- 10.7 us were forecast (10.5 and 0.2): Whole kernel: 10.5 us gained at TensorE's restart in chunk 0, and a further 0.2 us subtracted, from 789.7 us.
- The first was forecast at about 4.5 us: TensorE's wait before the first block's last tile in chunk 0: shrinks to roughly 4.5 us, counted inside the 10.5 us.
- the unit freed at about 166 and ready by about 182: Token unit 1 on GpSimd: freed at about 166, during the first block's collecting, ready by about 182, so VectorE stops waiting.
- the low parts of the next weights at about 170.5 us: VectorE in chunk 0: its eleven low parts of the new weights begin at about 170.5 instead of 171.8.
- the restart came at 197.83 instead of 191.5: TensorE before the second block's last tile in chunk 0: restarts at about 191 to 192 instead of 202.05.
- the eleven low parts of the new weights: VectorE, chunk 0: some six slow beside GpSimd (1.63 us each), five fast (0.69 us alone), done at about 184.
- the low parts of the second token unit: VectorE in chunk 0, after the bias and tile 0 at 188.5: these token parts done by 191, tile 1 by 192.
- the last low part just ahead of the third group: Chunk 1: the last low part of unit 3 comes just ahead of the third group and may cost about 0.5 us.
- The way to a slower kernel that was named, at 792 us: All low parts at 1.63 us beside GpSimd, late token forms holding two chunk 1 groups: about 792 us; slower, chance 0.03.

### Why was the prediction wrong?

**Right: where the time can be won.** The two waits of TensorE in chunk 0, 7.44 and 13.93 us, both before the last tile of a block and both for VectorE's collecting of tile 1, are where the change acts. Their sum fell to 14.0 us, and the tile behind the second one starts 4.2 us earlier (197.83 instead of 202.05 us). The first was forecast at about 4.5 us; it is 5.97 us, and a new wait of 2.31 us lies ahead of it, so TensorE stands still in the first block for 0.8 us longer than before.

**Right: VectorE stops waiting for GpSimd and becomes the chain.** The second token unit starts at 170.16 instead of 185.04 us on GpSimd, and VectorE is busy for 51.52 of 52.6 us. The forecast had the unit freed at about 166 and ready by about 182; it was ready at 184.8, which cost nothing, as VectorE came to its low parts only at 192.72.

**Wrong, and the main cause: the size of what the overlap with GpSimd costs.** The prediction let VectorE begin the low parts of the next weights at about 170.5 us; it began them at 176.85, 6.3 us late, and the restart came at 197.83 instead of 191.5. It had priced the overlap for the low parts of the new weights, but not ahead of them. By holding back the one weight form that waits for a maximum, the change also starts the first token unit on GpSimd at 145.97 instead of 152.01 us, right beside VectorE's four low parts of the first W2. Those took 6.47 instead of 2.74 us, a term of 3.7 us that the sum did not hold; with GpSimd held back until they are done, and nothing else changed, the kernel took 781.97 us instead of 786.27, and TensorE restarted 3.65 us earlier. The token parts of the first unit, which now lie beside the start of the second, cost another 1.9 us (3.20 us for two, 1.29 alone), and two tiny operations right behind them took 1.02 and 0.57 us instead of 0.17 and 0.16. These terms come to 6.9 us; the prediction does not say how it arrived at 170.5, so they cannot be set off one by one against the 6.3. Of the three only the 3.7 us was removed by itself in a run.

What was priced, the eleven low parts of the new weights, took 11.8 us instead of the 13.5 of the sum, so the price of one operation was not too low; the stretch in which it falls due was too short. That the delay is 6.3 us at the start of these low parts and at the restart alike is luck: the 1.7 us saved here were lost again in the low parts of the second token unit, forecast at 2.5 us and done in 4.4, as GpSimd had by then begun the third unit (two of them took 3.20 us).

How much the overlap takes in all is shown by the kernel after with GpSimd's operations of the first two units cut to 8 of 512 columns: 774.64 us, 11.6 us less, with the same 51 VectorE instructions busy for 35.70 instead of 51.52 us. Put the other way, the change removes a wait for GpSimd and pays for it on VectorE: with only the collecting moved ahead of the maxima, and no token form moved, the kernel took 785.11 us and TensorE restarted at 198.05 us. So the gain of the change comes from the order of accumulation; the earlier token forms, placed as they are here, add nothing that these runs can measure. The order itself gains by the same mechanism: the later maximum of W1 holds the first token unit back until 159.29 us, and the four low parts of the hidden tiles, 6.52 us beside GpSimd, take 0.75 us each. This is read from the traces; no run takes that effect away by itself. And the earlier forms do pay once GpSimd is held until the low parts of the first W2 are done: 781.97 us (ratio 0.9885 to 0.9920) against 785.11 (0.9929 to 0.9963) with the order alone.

★ ★ ★ ★ ★

* [What this task involves]: All entries are to be reproduced verbatim, with none omitted.

* [Response to this task]:
- 10.7 us were forecast (10.5 and 0.2): Whole kernel: 10.5 us gained at TensorE's restart in chunk 0, and a further 0.2 us subtracted, from 789.7 us.
- The first was forecast at about 4.5 us: TensorE's wait before the first block's last tile in chunk 0: shrinks to roughly 4.5 us, counted inside the 10.5 us.
- the unit freed at about 166 and ready by about 182: Token unit 1 on GpSimd: freed at about 166, during the first block's collecting, ready by about 182, so VectorE stops waiting.
- the low parts of the next weights at about 170.5 us: VectorE in chunk 0: its eleven low parts of the new weights begin at about 170.5 instead of 171.8.
- the restart came at 197.83 instead of 191.5: TensorE before the second block's last tile in chunk 0: restarts at about 191 to 192 instead of 202.05.
- the eleven low parts of the new weights: VectorE, chunk 0: some six slow beside GpSimd (1.63 us each), five fast (0.69 us alone), done at about 184.
- the low parts of the second token unit: VectorE in chunk 0, after the bias and tile 0 at 188.5: these token parts done by 191, tile 1 by 192.
- the last low part just ahead of the third group: Chunk 1: the last low part of unit 3 comes just ahead of the third group and may cost about 0.5 us.
- The way to a slower kernel that was named, at 792 us: All low parts at 1.63 us beside GpSimd, late token forms holding two chunk 1 groups: about 792 us; slower, chance 0.03.

### Why was the prediction wrong?

**Right: where the time can be won.** The two waits of TensorE in chunk 0, 7.44 and 13.93 us, both before the last tile of a block and both for VectorE's collecting of tile 1, are where the change acts. Their sum fell to 14.0 us, and the tile behind the second one starts 4.2 us earlier (197.83 instead of 202.05 us). The first was forecast at about 4.5 us; it is 5.97 us, and a new wait of 2.31 us lies ahead of it, so TensorE stands still in the first block for 0.8 us longer than before.

**Right: VectorE stops waiting for GpSimd and becomes the chain.** The second token unit starts at 170.16 instead of 185.04 us on GpSimd, and VectorE is busy for 51.52 of 52.6 us. The forecast had the unit freed at about 166 and ready by about 182; it was ready at 184.8, which cost nothing, as VectorE came to its low parts only at 192.72.

**Wrong, and the main cause: the size of what the overlap with GpSimd costs.** The prediction let VectorE begin the low parts of the next weights at about 170.5 us; it began them at 176.85, 6.3 us late, and the restart came at 197.83 instead of 191.5. It had priced the overlap for the low parts of the new weights, but not ahead of them. By holding back the one weight form that waits for a maximum, the change also starts the first token unit on GpSimd at 145.97 instead of 152.01 us, right beside VectorE's four low parts of the first W2. Those took 6.47 instead of 2.74 us, a term of 3.7 us that the sum did not hold; with GpSimd held back until they are done, and nothing else changed, the kernel took 781.97 us instead of 786.27, and TensorE restarted 3.65 us earlier. The token parts of the first unit, which now lie beside the start of the second, cost another 1.9 us (3.20 us for two, 1.29 alone), and two tiny operations right behind them took 1.02 and 0.57 us instead of 0.17 and 0.16. These terms come to 6.9 us; the prediction does not say how it arrived at 170.5, so they cannot be set off one by one against the 6.3. Of the three only the 3.7 us was removed by itself in a run.

What was priced, the eleven low parts of the new weights, took 11.8 us instead of the 13.5 of the sum, so the price of one operation was not too low; the stretch in which it falls due was too short. That the delay is 6.3 us at the start of these low parts and at the restart alike is luck: the 1.7 us saved here were lost again in the low parts of the second token unit, forecast at 2.5 us and done in 4.4, as GpSimd had by then begun the third unit (two of them took 3.20 us).

How much the overlap takes in all is shown by the kernel after with GpSimd's operations of the first two units cut to 8 of 512 columns: 774.64 us, 11.6 us less, with the same 51 VectorE instructions busy for 35.70 instead of 51.52 us. Put the other way, the change removes a wait for GpSimd and pays for it on VectorE: with only the collecting moved ahead of the maxima, and no token form moved, the kernel took 785.11 us and TensorE restarted at 198.05 us. So the gain of the change comes from the order of accumulation; the earlier token forms, placed as they are here, add nothing that these runs can measure. The order itself gains by the same mechanism: the later maximum of W1 holds the first token unit back until 159.29 us, and the four low parts of the hidden tiles, 6.52 us beside GpSimd, take 0.75 us each. This is read from the traces; no run takes that effect away by itself. And the earlier forms do pay once GpSimd is held until the low parts of the first W2 are done: 781.97 us (ratio 0.9885 to 0.9920) against 785.11 (0.9929 to 0.9963) with the order alone.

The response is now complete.